Uma região da Lapônia, Quiruna, acima do Círculo Polar Artico, contém uma das jazidas de ferro mais ricas do mundo. Ali, em tremendas condições de vida, por causa da inclemência do clima, trabalham mulheres, consideradas até há pouco como elementos insignificantes.
Estas mulheres, jovens ou menos jovens, desempenham os trabalhos mais humildes na mina e são mal pagas: limpam os banheiros de Quiruna. O ano passado declararam-se em greve por melhores salários e condições de trabalho e receberam o apoio de mulheres e homens de todo o país. Depois de vários dias de greve, quando lhes chegou dinheiro e mensagens de solidariedade de toda a Suécia, as trabalhadoras de Quiruna obtiveram a satisfação de todas as suas reivindicações.

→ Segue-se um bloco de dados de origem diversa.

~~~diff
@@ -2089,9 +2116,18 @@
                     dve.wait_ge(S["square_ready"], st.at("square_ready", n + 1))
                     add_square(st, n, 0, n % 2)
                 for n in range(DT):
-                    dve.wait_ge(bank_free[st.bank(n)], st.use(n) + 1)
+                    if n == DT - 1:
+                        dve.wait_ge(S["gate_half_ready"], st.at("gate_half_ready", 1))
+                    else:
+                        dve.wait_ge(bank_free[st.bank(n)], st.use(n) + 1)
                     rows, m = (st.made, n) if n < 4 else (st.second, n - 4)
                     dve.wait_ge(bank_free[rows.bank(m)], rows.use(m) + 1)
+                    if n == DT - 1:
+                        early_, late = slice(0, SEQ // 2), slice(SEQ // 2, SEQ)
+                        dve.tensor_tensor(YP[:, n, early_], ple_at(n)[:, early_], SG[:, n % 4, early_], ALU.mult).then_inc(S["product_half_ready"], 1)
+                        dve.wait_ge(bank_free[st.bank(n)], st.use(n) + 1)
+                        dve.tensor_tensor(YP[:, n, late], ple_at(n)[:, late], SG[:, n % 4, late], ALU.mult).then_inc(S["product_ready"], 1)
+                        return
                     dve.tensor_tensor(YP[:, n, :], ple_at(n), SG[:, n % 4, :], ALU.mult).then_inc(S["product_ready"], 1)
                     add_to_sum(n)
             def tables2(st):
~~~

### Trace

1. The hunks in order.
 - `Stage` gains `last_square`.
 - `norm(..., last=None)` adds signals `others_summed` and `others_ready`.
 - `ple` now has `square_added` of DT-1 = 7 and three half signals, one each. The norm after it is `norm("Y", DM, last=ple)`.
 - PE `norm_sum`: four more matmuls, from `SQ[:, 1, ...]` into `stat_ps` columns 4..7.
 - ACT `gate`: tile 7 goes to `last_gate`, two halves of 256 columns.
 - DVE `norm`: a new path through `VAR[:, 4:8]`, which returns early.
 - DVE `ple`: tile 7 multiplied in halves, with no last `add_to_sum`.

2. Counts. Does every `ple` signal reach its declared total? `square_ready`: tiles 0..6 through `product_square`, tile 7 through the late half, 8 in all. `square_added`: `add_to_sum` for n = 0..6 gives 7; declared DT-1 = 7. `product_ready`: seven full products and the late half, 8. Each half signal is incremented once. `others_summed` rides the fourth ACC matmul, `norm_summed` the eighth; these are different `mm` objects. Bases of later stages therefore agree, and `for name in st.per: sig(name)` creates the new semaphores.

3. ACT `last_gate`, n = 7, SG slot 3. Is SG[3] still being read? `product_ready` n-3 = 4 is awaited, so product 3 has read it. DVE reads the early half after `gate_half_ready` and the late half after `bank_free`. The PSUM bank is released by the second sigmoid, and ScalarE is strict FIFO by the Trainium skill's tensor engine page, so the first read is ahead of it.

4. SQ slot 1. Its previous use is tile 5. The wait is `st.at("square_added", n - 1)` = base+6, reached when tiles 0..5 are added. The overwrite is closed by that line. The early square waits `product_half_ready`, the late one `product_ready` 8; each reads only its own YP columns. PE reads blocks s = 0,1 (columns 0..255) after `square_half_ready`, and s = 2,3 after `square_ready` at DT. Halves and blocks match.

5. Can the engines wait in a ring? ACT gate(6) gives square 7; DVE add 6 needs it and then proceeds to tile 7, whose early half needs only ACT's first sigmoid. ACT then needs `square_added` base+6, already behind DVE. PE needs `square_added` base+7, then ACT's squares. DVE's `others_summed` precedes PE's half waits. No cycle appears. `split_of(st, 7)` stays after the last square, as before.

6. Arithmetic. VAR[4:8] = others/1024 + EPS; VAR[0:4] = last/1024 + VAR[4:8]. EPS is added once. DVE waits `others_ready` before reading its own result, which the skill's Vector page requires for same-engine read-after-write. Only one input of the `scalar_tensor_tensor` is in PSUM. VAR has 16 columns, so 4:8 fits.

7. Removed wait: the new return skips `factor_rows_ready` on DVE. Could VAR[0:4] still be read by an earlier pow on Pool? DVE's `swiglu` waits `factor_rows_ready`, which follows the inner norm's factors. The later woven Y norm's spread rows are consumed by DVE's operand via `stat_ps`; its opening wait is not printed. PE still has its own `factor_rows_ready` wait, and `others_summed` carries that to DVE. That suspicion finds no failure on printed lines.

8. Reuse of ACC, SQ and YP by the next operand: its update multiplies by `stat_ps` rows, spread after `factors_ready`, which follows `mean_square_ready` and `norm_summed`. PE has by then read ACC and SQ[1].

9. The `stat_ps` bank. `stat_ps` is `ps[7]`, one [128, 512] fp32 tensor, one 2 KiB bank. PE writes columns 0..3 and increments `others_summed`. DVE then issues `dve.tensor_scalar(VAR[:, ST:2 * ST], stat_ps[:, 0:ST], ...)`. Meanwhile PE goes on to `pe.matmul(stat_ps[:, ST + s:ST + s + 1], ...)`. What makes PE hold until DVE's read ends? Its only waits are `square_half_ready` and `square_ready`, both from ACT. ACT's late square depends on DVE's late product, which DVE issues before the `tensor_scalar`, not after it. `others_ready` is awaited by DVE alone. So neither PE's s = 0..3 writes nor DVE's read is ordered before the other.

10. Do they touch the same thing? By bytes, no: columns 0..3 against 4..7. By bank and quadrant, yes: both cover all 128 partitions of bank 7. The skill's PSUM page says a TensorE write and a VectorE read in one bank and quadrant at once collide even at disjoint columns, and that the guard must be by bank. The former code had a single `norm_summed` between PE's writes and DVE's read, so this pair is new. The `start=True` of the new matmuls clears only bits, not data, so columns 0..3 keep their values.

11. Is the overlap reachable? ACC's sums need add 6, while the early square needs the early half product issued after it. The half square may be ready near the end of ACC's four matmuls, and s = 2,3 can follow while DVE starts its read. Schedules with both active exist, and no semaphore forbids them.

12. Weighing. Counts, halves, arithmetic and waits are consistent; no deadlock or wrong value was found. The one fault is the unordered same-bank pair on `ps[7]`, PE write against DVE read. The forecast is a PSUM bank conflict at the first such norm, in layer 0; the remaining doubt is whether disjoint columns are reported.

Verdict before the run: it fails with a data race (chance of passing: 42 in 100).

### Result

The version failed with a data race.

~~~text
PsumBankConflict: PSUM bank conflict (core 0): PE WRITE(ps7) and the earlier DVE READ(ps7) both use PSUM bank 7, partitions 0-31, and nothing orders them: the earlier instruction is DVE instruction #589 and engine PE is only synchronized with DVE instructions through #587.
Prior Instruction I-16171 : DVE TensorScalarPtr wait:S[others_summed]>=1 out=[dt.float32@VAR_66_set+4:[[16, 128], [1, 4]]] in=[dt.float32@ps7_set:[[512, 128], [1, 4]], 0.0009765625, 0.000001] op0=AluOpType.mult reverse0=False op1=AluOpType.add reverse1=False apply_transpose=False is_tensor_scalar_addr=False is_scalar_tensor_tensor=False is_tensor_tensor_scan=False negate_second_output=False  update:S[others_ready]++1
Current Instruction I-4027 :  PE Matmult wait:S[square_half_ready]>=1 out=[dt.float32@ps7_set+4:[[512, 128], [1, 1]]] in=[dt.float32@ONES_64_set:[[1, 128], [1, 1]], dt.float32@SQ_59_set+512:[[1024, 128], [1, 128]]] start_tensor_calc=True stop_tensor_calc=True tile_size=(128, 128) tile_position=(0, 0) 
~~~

Um dos aspectos mais interessantes desta ação foi que tanto as mulheres das minas da Lapônia como as de todo os setores sociais que se solidarizaram com elas invocaram em sua ação o princípio de que "a mulher não deve ser um objeto".
"Estas são as verdadeiras mulheres suecas", dizia o cartaz de uma comissão de solidariedade às mineiras da Lapônia, opondo-as à mulher sueca estereotipada de filmes e romances eróticos, capaz de passar a noite com um desconhecido e na manhã seguinte nem sequer cumprimentá-lo.